|Posted:||January 23, 2015 09:07 AM|
|From:||Representative Patty Kim|
|To:||All House members|
|Subject:||Raising Pennsylvania's Minimum Wage|
|In the near future, I plan to re-introduce legislation – HB 1896 – from the 2013-14 Legislative Session which, in addition to increasing Pennsylvania’s minimum wage for all workers, will also include a cost of living increase to ensure our minimum wage keeps up with our economy’s ever-changing rate of inflation. My proposal will make necessary improvements to enforcement provisions by increasing penalties to ensure compliance with the Minimum Wage Act.
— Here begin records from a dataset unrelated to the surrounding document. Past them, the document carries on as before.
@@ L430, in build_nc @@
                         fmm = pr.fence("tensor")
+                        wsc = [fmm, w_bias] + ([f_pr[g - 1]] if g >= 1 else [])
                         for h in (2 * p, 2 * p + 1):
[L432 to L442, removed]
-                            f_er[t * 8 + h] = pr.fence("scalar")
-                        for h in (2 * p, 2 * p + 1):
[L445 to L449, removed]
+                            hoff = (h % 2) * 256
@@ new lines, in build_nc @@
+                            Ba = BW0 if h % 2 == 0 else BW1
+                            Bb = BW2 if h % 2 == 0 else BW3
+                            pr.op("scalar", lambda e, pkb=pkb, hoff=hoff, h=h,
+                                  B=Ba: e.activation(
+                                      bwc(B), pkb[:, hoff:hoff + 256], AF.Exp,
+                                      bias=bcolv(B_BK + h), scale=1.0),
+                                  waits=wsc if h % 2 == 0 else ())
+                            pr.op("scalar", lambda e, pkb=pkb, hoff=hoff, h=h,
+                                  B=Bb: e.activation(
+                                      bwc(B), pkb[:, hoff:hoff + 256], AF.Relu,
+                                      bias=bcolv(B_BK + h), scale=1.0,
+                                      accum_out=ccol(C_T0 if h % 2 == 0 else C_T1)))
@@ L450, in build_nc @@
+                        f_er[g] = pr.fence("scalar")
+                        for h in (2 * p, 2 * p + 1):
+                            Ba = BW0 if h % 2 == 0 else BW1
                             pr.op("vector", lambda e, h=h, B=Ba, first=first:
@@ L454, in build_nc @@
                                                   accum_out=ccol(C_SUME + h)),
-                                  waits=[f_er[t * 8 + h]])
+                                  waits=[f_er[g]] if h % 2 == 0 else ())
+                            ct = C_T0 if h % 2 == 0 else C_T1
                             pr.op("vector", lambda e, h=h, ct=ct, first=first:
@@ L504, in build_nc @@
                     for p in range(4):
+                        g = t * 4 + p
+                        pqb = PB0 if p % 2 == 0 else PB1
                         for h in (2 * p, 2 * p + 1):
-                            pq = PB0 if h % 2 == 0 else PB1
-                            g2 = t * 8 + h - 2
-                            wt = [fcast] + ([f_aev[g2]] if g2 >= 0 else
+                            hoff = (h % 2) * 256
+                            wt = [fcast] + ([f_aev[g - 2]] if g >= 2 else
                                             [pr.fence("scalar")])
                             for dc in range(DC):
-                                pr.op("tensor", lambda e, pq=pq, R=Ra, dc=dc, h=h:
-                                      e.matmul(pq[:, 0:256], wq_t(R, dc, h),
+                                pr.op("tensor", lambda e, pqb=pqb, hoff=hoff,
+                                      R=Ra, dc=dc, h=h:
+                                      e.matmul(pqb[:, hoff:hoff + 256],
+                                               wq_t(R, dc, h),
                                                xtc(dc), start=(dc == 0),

Finally, my legislation will restore authority of local officials to enact ordinances necessary to keep pace with local wages.
Nearly fourteen percent of Pennsylvanians were living in poverty in 2012, according to the United States Census Bureau. The gap between rich and poor continues to widen and the middle class is shrinking at an alarming rate. Now is the time to start making Pennsylvania’s working families our top priority.
If enacted, my legislation would raise Pennsylvania’s minimum wage from $7.25 per hour to the following:
As of January 1, 2015, 29 states and the District of Columbia have minimum wages above the federal minimum wage rate of $7.25. Currently, a full-time minimum wage worker in Pennsylvania earns just $15,080 a year – less than the national poverty level for a family of three ($19,790).
The real value of the minimum wage has generally declined since 1968, meaning the buying power of minimum wage workers is not less than it was decades ago. If the minimum wage had kept pace with inflation since its high in 1968, it would now be above $10.00 an hour.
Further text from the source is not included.